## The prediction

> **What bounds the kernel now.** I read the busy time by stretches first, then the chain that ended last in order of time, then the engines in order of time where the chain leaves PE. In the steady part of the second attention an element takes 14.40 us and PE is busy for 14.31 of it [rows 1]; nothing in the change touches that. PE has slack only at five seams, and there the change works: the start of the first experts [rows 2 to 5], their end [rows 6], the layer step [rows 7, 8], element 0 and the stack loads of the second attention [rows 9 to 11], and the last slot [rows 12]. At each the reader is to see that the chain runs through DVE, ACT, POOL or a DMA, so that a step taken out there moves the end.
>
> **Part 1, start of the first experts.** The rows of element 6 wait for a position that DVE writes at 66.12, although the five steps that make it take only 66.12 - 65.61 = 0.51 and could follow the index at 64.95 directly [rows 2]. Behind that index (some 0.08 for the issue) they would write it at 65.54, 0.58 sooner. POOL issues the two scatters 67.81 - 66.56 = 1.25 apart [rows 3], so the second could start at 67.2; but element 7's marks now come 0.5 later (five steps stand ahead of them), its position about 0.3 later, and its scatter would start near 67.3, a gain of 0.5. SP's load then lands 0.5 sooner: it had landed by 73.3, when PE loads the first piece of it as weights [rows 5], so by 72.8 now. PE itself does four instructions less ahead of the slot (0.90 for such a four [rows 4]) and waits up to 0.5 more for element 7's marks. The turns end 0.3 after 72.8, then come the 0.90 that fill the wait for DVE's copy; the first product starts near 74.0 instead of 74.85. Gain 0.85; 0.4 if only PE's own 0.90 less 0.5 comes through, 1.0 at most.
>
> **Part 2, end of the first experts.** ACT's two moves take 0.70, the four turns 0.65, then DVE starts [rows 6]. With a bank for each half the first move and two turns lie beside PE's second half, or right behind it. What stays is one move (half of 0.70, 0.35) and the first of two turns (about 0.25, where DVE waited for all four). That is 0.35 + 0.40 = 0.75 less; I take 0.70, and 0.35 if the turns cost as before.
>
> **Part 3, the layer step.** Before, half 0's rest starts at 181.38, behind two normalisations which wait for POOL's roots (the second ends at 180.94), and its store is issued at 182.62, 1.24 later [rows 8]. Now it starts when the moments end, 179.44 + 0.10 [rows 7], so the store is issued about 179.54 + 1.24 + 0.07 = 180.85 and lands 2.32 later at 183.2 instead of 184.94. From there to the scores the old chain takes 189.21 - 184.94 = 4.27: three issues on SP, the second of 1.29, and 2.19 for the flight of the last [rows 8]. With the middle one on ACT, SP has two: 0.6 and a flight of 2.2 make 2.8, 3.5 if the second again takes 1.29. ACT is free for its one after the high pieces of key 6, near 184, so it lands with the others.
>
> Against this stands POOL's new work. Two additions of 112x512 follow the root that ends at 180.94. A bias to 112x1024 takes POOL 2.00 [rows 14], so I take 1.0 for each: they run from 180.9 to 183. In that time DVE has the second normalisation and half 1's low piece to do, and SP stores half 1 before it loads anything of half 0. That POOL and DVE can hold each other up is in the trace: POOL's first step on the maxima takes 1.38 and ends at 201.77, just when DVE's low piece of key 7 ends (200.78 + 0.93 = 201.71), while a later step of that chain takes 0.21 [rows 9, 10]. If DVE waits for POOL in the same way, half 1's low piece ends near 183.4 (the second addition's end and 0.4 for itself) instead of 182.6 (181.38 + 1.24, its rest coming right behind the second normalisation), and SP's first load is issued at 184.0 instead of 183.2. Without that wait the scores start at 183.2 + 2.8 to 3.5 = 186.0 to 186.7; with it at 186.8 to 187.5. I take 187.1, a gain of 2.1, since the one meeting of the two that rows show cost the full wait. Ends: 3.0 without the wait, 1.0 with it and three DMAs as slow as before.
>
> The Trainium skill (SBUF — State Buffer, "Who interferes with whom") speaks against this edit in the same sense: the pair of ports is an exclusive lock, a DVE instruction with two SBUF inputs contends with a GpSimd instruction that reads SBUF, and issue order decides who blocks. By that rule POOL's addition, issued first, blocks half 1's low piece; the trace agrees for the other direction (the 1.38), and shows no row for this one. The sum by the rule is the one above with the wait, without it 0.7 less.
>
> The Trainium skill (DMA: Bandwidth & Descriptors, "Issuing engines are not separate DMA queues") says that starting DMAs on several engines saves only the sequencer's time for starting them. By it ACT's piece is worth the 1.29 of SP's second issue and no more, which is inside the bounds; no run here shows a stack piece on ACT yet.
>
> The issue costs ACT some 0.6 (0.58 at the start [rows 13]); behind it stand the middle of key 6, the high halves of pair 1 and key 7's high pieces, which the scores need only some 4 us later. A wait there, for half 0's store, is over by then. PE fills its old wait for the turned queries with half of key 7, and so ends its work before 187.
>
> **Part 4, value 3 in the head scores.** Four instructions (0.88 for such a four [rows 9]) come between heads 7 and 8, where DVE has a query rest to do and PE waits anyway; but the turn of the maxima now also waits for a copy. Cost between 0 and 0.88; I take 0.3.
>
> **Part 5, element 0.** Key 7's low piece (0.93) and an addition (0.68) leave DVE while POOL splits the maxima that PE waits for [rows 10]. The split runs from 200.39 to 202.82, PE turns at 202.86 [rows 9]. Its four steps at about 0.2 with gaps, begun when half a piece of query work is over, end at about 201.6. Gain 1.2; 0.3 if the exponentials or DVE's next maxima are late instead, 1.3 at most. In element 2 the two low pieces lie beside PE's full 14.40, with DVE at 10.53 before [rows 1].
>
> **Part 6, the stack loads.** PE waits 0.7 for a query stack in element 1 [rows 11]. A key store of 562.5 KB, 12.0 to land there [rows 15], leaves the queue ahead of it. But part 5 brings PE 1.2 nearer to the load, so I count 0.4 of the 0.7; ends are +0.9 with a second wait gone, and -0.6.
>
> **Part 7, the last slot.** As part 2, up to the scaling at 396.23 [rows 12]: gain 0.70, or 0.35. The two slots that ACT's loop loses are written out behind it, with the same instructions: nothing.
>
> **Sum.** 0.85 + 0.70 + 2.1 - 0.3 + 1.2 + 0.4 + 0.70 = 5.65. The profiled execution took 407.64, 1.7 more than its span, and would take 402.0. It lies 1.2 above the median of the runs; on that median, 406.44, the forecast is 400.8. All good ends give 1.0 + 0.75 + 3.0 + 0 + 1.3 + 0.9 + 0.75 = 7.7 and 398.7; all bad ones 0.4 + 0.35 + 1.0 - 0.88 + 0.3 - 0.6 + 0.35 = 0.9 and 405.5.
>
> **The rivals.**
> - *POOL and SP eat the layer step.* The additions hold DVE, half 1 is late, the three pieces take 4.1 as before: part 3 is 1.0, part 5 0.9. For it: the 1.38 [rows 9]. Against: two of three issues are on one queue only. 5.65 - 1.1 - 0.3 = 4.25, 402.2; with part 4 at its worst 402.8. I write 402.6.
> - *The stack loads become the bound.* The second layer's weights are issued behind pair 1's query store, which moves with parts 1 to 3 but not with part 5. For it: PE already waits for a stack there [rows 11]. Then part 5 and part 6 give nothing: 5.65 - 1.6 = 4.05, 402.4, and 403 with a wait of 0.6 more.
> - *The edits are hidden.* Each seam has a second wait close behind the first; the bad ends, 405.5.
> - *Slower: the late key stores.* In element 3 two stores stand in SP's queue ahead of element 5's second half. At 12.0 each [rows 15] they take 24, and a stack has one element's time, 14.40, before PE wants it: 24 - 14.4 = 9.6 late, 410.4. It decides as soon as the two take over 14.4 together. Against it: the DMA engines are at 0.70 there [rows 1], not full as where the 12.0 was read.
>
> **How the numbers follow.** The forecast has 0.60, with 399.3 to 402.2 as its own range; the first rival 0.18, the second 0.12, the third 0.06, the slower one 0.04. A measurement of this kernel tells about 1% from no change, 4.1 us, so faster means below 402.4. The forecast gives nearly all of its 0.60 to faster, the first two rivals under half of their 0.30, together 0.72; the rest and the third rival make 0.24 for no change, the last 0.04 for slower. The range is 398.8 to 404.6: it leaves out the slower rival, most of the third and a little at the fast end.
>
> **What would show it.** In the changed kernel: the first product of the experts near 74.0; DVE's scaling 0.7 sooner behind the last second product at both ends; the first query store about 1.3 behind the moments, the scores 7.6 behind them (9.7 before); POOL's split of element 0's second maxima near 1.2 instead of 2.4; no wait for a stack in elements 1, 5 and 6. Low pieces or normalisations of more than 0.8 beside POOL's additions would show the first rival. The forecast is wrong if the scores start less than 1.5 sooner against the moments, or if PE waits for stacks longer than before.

○ ○ ○ ○ ○ ○ ○

TASK OBJECTIVE |
Which lines of the records above contain the word "What"? Report each one in full.

SOLVED EXERCISE |
> **What bounds the kernel now.** I read the busy time by stretches first, then the chain that ended last in order of time, then the engines in order of time where the chain leaves PE. In the steady part of the second attention an element takes 14.40 us and PE is busy for 14.31 of it [rows 1]; nothing in the change touches that. PE has slack only at five seams, and there the change works: the start of the first experts [rows 2 to 5], their end [rows 6], the layer step [rows 7, 8], element 0 and the stack loads of the second attention [rows 9 to 11], and the last slot [rows 12]. At each the reader is to see that the chain runs through DVE, ACT, POOL or a DMA, so that a step taken out there moves the end.
> **Part 2, end of the first experts.** ACT's two moves take 0.70, the four turns 0.65, then DVE starts [rows 6]. With a bank for each half the first move and two turns lie beside PE's second half, or right behind it. What stays is one move (half of 0.70, 0.35) and the first of two turns (about 0.25, where DVE waited for all four). That is 0.35 + 0.40 = 0.75 less; I take 0.70, and 0.35 if the turns cost as before.
> **What would show it.** In the changed kernel: the first product of the experts near 74.0; DVE's scaling 0.7 sooner behind the last second product at both ends; the first query store about 1.3 behind the moments, the scores 7.6 behind them (9.7 before); POOL's split of element 0's second maxima near 1.2 instead of 2.4; no wait for a stack in elements 1, 5 and 6. Low pieces or normalisations of more than 0.8 beside POOL's additions would show the first rival. The forecast is wrong if the scores start less than 1.5 sooner against the moments, or if PE waits for stacks longer than before.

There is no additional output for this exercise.